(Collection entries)
+-------+

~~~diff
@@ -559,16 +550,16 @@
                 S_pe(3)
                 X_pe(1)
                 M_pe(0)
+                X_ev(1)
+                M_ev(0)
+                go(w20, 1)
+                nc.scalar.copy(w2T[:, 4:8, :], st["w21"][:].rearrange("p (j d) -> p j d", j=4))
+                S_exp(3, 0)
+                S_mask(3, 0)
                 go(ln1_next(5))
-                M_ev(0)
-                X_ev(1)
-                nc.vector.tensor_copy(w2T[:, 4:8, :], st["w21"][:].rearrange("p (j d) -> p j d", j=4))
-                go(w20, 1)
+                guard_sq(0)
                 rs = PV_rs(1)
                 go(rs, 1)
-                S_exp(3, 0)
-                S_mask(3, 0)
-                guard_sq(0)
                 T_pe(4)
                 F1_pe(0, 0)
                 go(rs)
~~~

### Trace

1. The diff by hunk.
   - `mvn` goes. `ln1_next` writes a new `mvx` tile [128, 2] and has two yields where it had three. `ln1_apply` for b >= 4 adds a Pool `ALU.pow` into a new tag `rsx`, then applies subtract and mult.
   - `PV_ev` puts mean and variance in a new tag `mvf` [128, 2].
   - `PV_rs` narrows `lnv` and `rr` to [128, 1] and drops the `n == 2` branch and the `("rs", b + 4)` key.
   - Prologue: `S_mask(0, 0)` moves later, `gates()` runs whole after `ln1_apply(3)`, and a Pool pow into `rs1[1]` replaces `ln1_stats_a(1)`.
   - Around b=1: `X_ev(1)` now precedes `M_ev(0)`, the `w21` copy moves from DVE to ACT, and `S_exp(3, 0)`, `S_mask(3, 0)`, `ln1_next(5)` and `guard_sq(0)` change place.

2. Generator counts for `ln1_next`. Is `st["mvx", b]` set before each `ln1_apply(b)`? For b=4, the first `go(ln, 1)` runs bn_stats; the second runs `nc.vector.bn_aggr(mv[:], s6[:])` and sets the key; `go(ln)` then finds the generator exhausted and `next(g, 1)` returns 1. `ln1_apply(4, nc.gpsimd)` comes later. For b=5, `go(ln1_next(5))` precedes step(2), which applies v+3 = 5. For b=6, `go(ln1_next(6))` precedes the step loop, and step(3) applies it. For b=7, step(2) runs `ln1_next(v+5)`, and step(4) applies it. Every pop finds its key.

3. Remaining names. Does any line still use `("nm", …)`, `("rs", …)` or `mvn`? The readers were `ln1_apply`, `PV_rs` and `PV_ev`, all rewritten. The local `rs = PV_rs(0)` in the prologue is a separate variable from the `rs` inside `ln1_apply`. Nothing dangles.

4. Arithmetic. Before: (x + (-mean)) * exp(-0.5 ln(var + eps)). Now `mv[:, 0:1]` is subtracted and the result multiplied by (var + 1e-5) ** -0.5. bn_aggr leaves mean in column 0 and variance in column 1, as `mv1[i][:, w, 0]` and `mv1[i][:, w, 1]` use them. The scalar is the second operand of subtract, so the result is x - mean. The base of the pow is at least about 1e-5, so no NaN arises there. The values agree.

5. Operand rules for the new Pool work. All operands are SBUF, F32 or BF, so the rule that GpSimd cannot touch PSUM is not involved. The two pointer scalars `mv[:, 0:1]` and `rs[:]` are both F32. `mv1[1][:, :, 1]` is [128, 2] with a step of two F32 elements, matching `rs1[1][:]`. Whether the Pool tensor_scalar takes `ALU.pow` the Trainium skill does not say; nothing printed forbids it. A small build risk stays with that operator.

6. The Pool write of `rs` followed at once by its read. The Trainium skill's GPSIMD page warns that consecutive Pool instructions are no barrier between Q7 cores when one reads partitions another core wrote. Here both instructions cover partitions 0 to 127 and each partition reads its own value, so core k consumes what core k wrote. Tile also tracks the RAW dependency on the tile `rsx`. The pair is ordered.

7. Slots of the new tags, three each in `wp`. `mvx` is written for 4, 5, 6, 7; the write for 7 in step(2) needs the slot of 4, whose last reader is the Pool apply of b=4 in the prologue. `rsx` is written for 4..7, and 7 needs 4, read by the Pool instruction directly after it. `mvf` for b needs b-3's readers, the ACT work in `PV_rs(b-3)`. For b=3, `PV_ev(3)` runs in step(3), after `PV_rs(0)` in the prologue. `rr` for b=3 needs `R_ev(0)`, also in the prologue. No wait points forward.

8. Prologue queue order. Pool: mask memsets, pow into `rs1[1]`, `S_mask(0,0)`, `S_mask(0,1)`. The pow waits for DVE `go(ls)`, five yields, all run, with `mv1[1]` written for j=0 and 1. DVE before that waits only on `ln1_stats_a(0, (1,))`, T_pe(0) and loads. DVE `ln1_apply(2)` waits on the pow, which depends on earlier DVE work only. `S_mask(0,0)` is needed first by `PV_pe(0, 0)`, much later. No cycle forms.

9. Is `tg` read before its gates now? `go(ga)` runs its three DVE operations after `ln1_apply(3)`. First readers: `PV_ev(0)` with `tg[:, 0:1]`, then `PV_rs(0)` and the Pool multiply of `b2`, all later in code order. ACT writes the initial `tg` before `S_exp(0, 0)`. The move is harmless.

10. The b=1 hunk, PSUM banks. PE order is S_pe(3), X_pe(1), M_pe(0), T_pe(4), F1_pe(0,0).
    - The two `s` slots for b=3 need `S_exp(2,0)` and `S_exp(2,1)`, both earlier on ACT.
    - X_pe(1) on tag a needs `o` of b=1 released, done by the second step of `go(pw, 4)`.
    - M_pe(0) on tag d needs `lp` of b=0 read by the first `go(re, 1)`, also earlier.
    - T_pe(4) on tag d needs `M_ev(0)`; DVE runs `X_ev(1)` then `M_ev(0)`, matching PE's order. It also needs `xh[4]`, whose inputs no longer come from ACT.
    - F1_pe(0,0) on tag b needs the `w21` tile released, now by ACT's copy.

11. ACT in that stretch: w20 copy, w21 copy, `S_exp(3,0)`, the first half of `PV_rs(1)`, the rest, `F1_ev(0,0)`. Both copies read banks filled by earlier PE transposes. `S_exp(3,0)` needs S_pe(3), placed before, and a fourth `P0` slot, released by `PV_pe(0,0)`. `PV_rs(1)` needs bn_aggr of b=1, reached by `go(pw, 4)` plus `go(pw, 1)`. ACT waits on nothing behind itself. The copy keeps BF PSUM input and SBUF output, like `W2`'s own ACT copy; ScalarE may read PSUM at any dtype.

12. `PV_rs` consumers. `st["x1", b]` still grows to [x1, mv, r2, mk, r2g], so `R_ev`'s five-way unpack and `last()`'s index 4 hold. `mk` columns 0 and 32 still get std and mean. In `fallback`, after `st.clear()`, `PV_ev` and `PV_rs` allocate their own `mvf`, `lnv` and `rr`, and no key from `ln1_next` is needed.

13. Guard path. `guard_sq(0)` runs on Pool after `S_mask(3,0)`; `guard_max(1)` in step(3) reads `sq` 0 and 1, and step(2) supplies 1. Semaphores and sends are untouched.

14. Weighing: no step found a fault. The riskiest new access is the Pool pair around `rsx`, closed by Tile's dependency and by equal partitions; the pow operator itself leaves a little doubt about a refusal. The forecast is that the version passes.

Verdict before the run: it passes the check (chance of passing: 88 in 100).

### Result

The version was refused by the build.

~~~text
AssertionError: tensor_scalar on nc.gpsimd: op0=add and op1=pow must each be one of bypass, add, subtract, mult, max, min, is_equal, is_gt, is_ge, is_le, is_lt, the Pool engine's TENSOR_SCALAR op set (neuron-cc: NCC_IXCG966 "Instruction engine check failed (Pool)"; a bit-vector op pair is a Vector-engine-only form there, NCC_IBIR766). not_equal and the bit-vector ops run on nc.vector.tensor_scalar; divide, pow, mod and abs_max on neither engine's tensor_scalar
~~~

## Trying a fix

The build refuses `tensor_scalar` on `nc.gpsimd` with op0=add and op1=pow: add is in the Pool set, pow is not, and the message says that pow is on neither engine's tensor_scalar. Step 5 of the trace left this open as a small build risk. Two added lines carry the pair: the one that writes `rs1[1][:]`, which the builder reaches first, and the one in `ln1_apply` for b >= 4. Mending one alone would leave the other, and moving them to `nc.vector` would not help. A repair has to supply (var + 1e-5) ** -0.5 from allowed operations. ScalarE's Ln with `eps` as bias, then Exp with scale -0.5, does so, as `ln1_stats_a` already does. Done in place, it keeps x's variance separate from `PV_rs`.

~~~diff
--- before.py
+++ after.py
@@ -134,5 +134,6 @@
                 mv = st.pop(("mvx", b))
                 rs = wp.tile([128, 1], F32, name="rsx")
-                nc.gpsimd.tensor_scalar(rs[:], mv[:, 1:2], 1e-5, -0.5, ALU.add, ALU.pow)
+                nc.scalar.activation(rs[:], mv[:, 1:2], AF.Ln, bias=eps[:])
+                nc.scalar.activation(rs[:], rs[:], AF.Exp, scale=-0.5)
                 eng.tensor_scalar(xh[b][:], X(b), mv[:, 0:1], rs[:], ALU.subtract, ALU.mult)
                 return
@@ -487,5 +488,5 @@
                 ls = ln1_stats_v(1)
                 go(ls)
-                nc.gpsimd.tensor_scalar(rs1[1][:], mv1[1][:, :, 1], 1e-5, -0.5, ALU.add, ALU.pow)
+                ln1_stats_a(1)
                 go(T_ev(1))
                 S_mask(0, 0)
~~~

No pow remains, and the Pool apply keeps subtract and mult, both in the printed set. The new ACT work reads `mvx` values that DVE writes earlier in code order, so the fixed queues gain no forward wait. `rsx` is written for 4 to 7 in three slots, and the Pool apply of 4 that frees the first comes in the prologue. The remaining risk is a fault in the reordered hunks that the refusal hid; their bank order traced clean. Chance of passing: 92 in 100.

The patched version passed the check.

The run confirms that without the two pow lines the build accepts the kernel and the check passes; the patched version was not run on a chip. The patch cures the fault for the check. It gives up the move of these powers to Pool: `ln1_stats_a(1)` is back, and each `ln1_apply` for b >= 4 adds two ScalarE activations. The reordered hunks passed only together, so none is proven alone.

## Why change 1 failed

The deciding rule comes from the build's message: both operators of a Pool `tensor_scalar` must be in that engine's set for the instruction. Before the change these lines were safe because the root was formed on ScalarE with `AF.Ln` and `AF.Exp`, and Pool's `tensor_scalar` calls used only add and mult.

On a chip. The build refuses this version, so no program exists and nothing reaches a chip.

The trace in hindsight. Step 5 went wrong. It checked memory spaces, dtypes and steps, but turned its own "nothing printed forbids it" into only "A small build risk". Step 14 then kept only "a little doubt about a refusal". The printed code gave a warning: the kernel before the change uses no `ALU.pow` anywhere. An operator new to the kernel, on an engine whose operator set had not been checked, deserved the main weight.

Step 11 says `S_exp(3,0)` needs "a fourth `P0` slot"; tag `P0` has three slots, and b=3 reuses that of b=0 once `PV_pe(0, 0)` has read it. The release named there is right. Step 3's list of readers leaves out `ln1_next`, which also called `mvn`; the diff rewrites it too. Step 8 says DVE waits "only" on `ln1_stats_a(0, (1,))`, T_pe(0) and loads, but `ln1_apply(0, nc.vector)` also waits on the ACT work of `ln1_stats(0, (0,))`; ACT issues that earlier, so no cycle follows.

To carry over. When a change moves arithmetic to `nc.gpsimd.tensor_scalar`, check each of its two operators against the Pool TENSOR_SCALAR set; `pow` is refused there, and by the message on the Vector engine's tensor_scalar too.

+-------+

Problem to solve — Could you write out, exactly as they stand, only the lines above that begin at the line with "Verdict before the" and stop after the line with "AssertionError: tensor_scalar on"?

Answer section —
Verdict before the run: it passes the check (chance of passing: 88 in 100).

### Result

The version was refused by the build.

~~~text
AssertionError: tensor_scalar on nc.gpsimd: op0=add and op1=pow must each be one of bypass, add, subtract, mult, max, min, is_equal, is_gt, is_ge, is_le, is_lt, the Pool engine's TENSOR_SCALAR op set (neuron-cc: NCC_IXCG966 "Instruction engine check failed (Pool)"; a bit-vector op pair is a Vector-engine-only form there, NCC_IBIR766). not_equal and the bit-vector ops run on nc.vector.tensor_scalar; divide, pow, mod and abs_max on neither engine's tensor_scalar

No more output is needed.